Reducing Light

Learn how to reduce the overall light output of a fixture.

There are a number of tools available to reduce either the overall light output from a light source, or to reduce the brightness on a particular part of the object you’re lighting.  Most gaffers will choose a light source that is slightly larger than what is needed, then reduce the brightness using one of the methods listed below.  This gives them flexibility should it become necessary to bright the light source – instead of taking the time to replace the light with a higher-wattage head, they can simple pull the scrims.

Wire Scrims

Wire scrims are circular metal meshes that, when placed in between the light and barndoors, reduce the overall brightness of the light. Every light has its own set of scrims and include:

Single Scrim
Singles reduce light by ½ an f-stop
Half Single Scrim
A single half scrim reduces the light by ½ an f-stop, but the wire mesh only covers half the open frame
Double Scrim
Doubles reduce the light by 1 f-stop
Half Double Scrim
A double half scrim reduces the light by 1 f-stop, but the wire mesh only covers half the open frame

Nets

Nets are light-reducing fabric stretched across an open rectangular frame.  Usually held in place with a C-stand, nets can be placed closer or farther from a light source, allowing a grip to isolate particular areas of the subject.  Most nets are open-ended, meaning one edge of the net has no metal support.  This allows the grip to feather the light grade by raising and lowering the open part of the net into the light, without risk of a shadow caused by the frame. Nets are available in several densities.Solids – Solids are metal frames covered with duvatyne, a light-blocking fabric.
The most common sizes for nets and solids are:  12”x18”,  18”x24”,  24”x36”
48”x48” – Also called 4’x’4’, 4×4 are among the most common-size solids, used to block large light sources such as the ambience from a window, or to block the spill onto a wall from a soft light.  4×4 floppies include an additional 4’x4’ piece of duvatyne sewn on one edge and Velcroed to the remaining three, so when opened, the effective area is 4’x8’.

 

Cutters

Cutters are long narrow solids intended to block the top and bottom of a light source, allowing a grip to focus the light onto a subject.  For example, when shooting a medium shot of an actor, use a bottom cutter to reduce the key light on the actor’s chest, and a top cutter to reduce the light off the top of the actor’s head to draw the audience’s attention to the actor’s face. Cutters are most commonly used in the following sizes: ·

10”x42” cutter,  18”x48” cutter,  24”x72” cutter

Dimmers

Dimmers are rheostats that, by varying the voltage to a light source, can reduce, by dimming the light. When using dimmers, be aware of the following:·
  • Don’t overload the dimmer – Make sure the dimmer is rated for the wattage of the light you’re using.  Dimmers on set are generally rated for 650 watts, 1000 watts or 2000 watts.
  • Be aware of the color temperature change – The more you dim a tungsten light, the warmer the color temperature becomes.  Although the effect is negligible when dimming up to 25%, further dimming will noticeably change the color of the light.
  • Not every light can be dimmed – Dimmers are generally used on tungsten lights only.  Kino-flos, HMIs, and other light sources requiring ballasts cannot be dimmed with traditional dimmers.
  • ND gels are applied over windows to reduce the brightness of the outside light without tinting it.
  • Once the gel has been measured, use a spray bottle of soap and water to help the ND gel adhere to the glass.  Use a squeegee to eliminate any bubbles.

Key Light Techniques

The key light is the most important light on set. It’s purpose isn’t just to illuminate the actor, but to help accentuate the emotion of the character in each and every scene. When looking at the key light, there are two major factors to consider: What direction does the key light come from, and how much does it wrap around the face?

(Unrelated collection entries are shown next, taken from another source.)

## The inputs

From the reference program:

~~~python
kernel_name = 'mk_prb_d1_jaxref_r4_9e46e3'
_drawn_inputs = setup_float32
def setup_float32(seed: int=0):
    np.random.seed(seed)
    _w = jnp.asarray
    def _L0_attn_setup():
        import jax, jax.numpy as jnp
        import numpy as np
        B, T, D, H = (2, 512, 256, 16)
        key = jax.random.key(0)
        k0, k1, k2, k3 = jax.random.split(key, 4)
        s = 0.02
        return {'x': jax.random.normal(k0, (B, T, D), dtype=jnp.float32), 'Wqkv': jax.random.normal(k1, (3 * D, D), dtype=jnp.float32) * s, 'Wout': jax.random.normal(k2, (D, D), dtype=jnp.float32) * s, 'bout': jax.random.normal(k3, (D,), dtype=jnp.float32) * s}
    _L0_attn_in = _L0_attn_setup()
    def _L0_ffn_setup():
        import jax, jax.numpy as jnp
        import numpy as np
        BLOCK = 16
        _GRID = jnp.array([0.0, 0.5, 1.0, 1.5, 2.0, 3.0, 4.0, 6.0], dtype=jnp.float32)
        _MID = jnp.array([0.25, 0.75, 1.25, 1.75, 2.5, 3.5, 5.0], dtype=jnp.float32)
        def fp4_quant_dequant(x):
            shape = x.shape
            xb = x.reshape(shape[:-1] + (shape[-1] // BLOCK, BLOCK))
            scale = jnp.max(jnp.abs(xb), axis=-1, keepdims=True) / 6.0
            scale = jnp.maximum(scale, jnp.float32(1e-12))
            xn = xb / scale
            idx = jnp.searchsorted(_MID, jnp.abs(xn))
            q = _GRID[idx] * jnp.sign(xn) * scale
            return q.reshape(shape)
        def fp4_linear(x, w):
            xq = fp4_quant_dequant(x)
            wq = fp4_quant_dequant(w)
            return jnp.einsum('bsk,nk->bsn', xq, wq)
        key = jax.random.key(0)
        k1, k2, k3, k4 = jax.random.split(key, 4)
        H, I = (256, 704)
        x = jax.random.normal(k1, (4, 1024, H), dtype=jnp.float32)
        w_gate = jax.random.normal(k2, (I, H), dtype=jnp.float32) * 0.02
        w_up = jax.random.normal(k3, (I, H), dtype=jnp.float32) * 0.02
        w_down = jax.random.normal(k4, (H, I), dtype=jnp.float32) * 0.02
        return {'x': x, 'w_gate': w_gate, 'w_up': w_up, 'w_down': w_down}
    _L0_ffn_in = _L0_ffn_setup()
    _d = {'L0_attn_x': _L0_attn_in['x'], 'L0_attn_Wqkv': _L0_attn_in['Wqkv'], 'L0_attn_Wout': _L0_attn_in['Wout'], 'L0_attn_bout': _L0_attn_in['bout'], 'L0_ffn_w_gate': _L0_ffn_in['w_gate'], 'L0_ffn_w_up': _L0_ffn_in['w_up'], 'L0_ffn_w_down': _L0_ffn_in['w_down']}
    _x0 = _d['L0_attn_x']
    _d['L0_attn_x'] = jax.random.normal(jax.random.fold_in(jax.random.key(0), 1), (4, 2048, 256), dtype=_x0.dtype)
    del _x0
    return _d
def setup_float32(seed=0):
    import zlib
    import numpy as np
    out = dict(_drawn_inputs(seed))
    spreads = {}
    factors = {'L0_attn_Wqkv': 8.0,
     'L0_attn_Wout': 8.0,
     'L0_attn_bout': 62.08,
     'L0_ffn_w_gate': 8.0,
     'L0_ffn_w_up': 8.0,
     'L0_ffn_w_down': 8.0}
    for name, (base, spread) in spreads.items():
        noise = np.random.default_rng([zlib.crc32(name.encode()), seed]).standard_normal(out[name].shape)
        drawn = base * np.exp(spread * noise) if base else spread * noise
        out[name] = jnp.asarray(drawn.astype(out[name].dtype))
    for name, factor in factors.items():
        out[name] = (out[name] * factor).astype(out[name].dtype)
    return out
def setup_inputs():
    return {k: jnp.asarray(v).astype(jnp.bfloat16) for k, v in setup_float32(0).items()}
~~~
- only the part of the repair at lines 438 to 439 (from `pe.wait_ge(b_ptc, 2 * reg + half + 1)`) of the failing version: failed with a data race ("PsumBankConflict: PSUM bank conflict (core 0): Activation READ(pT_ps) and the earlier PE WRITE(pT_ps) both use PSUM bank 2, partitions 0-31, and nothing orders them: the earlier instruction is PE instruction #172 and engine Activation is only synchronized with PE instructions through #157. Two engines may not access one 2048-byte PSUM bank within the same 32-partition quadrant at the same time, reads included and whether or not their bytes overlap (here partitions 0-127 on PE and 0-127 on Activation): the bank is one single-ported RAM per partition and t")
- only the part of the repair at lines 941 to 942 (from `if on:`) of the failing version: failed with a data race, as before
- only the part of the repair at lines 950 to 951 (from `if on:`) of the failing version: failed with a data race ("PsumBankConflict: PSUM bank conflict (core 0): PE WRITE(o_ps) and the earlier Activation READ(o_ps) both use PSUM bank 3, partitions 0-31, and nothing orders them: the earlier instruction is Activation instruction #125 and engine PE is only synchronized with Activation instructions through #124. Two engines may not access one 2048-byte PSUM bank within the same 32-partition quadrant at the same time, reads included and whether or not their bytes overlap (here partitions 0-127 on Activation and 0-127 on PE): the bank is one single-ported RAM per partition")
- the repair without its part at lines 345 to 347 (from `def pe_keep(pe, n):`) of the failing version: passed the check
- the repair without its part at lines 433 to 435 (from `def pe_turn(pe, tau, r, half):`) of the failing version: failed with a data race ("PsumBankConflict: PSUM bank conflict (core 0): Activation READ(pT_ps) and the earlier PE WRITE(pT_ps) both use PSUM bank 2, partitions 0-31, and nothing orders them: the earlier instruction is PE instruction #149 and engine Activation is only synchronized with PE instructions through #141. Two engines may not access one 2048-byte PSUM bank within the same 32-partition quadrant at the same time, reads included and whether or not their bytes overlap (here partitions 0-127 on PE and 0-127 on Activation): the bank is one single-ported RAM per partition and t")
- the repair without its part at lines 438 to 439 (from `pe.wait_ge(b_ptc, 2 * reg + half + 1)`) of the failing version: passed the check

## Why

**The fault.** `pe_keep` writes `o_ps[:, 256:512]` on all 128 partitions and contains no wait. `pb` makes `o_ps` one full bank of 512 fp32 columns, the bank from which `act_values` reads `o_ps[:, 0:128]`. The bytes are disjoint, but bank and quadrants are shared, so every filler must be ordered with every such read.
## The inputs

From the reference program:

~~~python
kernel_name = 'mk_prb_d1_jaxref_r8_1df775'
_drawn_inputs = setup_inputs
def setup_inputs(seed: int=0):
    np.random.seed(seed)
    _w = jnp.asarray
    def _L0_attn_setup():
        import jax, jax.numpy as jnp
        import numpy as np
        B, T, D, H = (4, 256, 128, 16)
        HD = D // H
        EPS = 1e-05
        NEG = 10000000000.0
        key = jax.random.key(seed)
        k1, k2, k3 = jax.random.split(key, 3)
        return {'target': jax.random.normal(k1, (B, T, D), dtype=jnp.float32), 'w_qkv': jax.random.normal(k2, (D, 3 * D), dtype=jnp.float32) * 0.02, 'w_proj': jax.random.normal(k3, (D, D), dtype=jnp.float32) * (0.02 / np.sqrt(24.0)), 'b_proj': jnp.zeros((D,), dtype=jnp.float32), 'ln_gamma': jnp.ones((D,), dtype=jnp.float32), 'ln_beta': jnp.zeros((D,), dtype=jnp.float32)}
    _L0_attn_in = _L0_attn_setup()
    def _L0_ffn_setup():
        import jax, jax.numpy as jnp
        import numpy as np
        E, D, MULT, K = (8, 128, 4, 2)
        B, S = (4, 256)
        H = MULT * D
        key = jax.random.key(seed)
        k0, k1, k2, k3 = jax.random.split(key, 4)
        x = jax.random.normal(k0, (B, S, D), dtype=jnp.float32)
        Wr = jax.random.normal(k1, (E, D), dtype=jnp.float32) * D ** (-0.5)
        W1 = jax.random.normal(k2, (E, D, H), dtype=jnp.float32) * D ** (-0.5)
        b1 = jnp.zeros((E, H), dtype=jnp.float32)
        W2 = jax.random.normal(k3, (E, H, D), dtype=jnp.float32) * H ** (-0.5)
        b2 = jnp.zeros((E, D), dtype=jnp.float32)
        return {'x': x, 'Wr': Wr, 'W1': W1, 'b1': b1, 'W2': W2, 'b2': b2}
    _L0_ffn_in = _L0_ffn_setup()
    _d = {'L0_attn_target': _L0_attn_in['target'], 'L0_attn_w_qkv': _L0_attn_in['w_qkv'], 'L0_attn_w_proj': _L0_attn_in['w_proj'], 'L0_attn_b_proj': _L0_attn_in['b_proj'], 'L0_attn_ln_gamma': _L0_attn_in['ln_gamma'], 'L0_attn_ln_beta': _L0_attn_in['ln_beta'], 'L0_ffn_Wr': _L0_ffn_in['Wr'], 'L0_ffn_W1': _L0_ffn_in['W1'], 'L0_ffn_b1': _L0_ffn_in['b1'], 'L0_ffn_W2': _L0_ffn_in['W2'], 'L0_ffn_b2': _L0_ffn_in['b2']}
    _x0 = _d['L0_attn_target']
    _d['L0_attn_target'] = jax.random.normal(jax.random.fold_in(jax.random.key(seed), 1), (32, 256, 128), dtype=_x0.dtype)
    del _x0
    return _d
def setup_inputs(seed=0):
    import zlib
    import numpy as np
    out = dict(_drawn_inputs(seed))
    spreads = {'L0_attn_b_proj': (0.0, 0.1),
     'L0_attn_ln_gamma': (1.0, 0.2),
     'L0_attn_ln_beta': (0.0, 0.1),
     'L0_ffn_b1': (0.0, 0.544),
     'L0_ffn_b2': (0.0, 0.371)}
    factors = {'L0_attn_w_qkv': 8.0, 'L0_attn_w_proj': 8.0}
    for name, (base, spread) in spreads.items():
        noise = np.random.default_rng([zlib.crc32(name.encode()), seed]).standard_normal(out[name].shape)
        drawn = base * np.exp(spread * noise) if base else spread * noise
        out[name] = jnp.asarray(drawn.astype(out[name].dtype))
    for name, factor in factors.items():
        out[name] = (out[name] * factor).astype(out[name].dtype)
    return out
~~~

  • Direction – The direction of the key light is often guided by the direction of the ambient light on set, although the key light can be placed practically anywhere. As a general rule of thumb, try to avoid placing the light close to the axis of the lens. This will fully illuminate the front of the actor, wiping out the natural shadows that contour and shape the face. The result is neither flattering nor glamorous. The general guide is to position the key light roughly 45 degrees to the left or right of the axis of the camera lens… but how far?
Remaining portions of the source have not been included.